Review and optimize: Finally, periodically review all KPIs, tools, and alerts to improve them. Some of them may no longer be required, or you might need to add new KPIs and alerts to improve your application performance.

AWS EKS

Amazon Elastic Kubernetes Service (EKS) is a managed Kubernetes service on AWS cloud and on-premises data centers. It allows you to deploy your containerized application on the Kubernetes cluster without having to worry about the other components of the Kubernetes cluster.

AWS EKS automatically manages the Kubernetes cluster control plan node's availability and scalability. With EKS, you can also integrate containerized applications with other AWS services.

AWS observability services

AWS observability services are tools and services that help monitor, troubleshoot, and optimize your infrastructure and application. These services, detailed below, allow developers to quickly identify and resolve issues by providing real-time visibility of the performance and availability of their applications and infrastructure.

Amazon CloudWatch monitors metrics, logs, and alarms for applications and infrastructure.
Amazon X-Ray allows developers to trace user requests as they flow through the application and helps identify and troubleshoot applications.
Amazon Managed Grafana provides scalable Grafana services to visualize and analyze application logs and metrics from various sources. It also offers customizable dashboards to display a wide range of metrics, including metrics on system and application performance as well as business metrics.
Amazon Managed Service for Prometheus is a Prometheus-based monitoring service to collect and store your application and infrastructure logs and metrics from various sources.
CloudWatch Agent is a tool that can be installed on an EC2 instance or on-premises server to collect different metrics and show them on its dashboard. It can help monitor and troubleshoot issues with AWS resources and applications.

What should you monitor in EKS?

There are various key metrics that you should monitor to ensure EKS is more available and scalable. For different use cases, different key metrics must be monitored. Here are some of the most important ones:

Cluster metrics
- Resource utilization monitors CPU and memory utilization of pods and nodes to ensure the cluster has sufficient resources to handle the workload.
- Node and Pod availability monitors the availability of node and pod to ensure the smooth running of applications on the cluster and identify any issues regarding its performance.
- Network performance monitors network performance to ensure the application can communicate properly and identify potential bottlenecks.
- Cluster and Pod scaling monitors the scaling of clusters and pods to ensure it meets workload demand and any potential issues in scaling.

There are a few additional metrics that you can find in the ContainerInsights namespace in the Amazon EKS Kubernetes cluster.
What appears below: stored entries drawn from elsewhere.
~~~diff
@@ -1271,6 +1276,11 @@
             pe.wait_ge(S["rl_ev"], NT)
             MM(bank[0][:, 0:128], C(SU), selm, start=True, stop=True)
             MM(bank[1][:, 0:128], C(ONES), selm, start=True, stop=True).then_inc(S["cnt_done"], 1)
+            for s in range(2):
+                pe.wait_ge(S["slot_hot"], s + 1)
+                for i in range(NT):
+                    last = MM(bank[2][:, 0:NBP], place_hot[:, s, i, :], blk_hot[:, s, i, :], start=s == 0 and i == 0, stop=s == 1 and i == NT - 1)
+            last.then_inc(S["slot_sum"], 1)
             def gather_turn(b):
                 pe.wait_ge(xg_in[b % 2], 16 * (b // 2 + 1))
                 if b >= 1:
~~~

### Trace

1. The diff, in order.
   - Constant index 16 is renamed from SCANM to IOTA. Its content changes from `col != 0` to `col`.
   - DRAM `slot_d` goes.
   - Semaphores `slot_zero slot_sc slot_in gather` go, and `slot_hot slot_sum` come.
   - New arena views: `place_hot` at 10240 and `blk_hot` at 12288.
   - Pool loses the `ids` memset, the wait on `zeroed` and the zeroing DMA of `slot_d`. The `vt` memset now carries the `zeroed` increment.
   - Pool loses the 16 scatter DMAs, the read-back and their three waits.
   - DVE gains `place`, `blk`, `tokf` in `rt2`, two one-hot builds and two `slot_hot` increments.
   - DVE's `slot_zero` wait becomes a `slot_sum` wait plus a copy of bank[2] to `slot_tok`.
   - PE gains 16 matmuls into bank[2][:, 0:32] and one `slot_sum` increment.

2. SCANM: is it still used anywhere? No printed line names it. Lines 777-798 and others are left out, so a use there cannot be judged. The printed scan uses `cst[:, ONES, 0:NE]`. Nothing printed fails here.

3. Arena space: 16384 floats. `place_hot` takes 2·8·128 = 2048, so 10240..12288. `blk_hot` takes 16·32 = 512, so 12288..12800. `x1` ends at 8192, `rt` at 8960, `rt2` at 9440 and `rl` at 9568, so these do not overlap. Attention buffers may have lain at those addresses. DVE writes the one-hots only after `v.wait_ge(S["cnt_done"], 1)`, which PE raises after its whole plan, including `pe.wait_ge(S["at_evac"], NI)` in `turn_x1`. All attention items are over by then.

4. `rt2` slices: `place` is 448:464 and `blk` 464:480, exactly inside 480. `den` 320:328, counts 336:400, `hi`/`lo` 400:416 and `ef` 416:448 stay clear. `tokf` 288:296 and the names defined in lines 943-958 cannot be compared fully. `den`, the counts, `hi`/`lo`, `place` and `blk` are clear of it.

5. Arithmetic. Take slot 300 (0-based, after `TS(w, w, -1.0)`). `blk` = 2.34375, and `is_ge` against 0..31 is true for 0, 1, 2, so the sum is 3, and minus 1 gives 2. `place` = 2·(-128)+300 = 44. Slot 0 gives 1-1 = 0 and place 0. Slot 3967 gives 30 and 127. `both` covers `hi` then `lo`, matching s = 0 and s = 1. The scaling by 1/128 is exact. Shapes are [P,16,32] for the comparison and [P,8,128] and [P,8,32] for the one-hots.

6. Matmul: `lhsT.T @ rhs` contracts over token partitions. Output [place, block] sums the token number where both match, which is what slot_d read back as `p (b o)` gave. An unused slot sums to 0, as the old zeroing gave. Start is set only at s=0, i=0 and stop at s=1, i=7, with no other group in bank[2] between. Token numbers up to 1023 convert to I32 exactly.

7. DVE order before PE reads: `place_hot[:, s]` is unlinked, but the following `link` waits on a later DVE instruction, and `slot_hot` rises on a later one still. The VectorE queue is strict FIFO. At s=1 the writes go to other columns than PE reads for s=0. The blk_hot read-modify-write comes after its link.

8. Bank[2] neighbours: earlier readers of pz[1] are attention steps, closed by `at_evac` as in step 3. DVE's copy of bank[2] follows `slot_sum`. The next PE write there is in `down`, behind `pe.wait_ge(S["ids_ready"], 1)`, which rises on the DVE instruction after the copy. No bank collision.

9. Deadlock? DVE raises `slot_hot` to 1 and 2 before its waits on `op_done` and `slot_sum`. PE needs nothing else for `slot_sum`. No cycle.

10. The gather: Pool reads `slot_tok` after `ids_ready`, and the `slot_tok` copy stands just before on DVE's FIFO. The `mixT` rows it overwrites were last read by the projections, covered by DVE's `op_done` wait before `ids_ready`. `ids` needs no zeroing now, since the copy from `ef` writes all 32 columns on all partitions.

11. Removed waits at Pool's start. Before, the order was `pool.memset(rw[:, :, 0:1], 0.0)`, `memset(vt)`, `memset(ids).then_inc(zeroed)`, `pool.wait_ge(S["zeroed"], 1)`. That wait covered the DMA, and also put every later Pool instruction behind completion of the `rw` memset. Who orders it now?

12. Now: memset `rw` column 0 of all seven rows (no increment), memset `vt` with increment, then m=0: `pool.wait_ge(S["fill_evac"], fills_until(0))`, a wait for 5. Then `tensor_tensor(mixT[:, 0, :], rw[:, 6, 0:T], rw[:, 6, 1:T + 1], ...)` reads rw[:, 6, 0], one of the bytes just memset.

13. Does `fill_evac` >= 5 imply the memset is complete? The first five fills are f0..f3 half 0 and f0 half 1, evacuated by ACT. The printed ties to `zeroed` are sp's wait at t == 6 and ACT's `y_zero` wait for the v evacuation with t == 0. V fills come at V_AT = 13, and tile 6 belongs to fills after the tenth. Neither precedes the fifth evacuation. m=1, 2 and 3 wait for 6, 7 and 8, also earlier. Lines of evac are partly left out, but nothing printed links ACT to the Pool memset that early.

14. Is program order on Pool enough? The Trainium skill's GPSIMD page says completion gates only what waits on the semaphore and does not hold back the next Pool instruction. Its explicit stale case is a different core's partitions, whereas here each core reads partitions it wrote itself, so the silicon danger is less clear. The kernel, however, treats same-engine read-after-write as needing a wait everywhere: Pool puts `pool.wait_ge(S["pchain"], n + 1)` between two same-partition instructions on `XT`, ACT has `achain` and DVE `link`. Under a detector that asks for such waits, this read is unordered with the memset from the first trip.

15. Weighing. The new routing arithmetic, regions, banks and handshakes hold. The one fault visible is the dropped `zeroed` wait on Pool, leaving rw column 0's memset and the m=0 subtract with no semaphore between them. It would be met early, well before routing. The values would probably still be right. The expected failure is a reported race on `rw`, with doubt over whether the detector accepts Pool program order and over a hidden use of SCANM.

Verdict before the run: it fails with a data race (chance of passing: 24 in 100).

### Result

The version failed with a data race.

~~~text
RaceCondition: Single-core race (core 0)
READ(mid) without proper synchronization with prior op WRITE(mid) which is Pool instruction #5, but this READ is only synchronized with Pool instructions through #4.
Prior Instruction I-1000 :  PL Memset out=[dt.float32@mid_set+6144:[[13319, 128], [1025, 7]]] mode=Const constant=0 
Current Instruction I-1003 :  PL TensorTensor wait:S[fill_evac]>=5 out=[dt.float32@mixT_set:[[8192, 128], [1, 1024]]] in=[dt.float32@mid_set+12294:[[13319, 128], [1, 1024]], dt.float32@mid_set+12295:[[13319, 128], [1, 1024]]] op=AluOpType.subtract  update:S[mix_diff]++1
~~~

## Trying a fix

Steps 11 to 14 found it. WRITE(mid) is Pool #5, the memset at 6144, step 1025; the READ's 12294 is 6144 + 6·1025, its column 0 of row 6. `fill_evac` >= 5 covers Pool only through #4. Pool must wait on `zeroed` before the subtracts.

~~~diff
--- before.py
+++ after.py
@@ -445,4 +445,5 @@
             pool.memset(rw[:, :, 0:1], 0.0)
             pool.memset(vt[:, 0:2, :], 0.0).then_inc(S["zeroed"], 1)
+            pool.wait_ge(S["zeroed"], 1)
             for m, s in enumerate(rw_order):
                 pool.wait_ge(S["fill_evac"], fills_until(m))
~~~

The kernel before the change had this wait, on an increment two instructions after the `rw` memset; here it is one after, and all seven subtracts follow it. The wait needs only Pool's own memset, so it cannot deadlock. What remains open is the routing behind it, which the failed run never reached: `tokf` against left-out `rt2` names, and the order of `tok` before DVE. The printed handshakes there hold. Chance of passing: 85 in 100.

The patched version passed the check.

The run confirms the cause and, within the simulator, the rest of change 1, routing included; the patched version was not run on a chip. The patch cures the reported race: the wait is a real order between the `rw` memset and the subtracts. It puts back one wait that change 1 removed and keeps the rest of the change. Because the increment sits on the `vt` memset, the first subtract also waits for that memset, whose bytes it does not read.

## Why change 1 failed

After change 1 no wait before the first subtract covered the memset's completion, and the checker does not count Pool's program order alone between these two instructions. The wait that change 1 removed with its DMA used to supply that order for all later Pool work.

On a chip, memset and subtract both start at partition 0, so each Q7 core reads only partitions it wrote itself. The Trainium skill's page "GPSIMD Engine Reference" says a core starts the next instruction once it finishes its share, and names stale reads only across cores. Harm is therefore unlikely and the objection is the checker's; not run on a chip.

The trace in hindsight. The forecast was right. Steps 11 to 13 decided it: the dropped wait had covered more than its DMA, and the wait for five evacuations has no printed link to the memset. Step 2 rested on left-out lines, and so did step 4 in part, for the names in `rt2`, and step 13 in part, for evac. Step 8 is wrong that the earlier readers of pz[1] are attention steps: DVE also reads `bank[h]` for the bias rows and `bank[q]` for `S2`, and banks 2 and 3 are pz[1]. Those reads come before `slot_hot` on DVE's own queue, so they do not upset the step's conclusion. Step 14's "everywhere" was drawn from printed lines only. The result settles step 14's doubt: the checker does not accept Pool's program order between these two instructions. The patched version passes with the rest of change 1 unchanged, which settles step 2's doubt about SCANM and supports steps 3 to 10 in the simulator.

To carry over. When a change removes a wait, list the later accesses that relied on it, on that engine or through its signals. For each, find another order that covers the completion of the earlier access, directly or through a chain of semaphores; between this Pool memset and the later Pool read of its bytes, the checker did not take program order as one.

You can monitor them on your AWS CloudWatch dashboard.

Metric name	Description
cluster_node_count	Total number of worker nodes in the cluster
node_cpu_utilization	Total percentage of CPU units being used on the nodes in the cluster
node_memory_utilization	Percentage of memory being used by nodes
pod_cpu_utilization	Percentage of CPU units being used by pods
pod_memory_utilization	Percentage of memory being used by pods
node_network_total_bytes	Total number of bytes per second transmitted and received over the network per node in a cluster

Pod metrics
- CPU and Memory Utilization: Monitors the CPU and memory of the application container to ensure the smooth running of the application.
- Network performance: Monitors the container network to ensure the container has sufficient bandwidth to handle requests and identify potential network bottlenecks.
- Container health: Makes sure that containers are running as expected and not experiencing any issues that would suggest their health needs to be monitored.
- Application performance: Monitors applications running in containers to ensure they run efficiently and meet user needs.
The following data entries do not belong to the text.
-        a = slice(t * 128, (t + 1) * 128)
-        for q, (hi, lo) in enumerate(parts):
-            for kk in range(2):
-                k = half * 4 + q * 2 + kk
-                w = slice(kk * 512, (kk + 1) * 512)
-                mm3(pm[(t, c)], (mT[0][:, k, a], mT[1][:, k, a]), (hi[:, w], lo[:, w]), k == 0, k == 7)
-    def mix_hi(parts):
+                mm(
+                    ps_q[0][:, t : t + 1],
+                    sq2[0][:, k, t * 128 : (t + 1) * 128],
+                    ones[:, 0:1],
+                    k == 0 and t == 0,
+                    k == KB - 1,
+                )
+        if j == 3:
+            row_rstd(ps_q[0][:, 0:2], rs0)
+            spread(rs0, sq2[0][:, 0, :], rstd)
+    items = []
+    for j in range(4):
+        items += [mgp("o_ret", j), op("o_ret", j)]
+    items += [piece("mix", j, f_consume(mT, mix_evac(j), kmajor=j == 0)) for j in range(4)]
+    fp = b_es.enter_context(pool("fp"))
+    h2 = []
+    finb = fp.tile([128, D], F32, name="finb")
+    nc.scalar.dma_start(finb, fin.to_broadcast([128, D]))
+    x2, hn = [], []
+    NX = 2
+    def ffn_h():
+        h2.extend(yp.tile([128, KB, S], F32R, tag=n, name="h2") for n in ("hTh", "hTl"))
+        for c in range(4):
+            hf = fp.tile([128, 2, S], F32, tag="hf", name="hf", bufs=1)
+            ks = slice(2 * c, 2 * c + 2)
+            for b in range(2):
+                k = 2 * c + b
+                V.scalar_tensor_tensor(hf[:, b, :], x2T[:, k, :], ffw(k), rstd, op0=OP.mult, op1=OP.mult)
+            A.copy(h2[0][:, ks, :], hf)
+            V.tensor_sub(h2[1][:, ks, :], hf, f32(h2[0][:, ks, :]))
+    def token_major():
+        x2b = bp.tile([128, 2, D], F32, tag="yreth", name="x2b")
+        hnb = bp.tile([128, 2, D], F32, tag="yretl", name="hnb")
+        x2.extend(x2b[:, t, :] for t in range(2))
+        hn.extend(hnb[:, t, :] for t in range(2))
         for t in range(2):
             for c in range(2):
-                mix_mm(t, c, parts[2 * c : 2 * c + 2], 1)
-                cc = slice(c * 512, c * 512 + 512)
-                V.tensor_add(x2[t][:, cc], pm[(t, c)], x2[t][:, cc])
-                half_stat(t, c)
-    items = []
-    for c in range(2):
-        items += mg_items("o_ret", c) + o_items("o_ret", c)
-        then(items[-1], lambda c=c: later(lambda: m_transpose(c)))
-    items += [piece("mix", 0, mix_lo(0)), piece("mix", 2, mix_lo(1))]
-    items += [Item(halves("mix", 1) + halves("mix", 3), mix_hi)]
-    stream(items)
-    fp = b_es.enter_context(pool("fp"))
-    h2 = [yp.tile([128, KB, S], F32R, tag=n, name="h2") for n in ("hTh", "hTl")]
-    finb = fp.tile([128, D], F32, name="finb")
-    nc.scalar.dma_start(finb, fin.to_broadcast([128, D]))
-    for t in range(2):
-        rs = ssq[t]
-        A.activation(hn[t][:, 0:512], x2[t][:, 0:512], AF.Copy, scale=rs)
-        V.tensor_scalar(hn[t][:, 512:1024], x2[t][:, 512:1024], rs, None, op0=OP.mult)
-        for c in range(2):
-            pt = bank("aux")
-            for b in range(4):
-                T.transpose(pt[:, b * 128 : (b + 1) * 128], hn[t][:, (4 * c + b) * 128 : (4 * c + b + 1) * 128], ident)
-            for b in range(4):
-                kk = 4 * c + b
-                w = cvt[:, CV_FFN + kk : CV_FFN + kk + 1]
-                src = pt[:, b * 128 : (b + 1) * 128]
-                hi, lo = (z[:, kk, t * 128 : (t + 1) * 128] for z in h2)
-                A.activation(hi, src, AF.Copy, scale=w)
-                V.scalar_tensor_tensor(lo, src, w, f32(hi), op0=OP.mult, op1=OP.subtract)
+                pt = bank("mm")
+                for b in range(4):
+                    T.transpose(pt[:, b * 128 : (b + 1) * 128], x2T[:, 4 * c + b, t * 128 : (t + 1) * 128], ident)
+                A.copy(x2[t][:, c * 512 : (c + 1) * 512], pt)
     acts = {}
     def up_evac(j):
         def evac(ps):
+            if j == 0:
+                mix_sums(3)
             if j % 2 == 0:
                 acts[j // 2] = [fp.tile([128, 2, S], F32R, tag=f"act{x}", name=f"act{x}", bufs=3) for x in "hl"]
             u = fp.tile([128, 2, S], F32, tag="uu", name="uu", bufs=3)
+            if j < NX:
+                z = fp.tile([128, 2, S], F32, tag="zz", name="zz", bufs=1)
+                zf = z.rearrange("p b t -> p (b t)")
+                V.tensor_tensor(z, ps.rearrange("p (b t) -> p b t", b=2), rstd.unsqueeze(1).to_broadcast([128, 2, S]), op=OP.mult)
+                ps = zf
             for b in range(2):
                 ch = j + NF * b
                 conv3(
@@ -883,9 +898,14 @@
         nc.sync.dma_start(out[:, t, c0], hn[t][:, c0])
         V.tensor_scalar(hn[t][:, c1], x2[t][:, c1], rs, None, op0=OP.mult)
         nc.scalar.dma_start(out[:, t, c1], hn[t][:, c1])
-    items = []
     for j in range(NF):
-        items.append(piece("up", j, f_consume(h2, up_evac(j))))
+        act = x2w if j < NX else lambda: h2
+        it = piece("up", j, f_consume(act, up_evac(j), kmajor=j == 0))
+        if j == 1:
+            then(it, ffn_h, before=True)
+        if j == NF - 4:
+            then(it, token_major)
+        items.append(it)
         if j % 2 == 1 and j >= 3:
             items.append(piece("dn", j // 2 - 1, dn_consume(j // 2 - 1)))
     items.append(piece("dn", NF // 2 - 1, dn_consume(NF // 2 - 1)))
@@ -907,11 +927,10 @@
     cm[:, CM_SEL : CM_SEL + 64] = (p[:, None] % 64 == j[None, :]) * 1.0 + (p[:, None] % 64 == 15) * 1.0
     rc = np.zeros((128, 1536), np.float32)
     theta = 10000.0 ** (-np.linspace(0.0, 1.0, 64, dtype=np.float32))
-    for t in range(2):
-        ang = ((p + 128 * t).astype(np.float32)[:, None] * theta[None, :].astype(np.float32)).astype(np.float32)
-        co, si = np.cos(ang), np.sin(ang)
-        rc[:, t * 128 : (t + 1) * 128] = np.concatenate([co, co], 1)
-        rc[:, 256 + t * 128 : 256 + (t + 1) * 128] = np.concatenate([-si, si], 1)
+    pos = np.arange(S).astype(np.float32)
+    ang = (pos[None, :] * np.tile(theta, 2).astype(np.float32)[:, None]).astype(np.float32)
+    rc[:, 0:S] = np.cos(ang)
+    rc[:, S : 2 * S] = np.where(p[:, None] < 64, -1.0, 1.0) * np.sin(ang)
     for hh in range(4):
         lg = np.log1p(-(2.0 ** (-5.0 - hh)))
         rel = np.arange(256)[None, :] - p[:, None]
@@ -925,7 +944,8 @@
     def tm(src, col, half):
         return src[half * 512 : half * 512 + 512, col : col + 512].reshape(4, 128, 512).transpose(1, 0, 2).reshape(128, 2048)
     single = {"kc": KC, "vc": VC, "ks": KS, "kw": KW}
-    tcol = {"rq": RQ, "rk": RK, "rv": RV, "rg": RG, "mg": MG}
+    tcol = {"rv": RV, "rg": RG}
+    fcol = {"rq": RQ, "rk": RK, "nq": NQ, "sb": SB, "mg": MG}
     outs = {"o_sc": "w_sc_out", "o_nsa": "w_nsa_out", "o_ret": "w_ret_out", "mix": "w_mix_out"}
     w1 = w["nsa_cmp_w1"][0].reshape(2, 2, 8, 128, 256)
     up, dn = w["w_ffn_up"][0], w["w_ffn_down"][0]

The table below contains some of the metrics you should monitor to ensure the smooth running of the application within the container.

Metric name	Description
`container_cpu_load_average_10s`	Value of container CPU load average over the last 10 seconds
`container_fs_io_time_seconds_total`	Cumulative count of seconds spent doing I/Os
`container_memory_usage_bytes`	Current memory usage (includes all memory, regardless of when it was accessed)
`container_network_receive_errors_total`	Cumulative count of errors encountered while receiving
`container_tasks_state`	Number of tasks in a given state (`sleeping, running, stopped, uninterruptible, or ioawaiting`)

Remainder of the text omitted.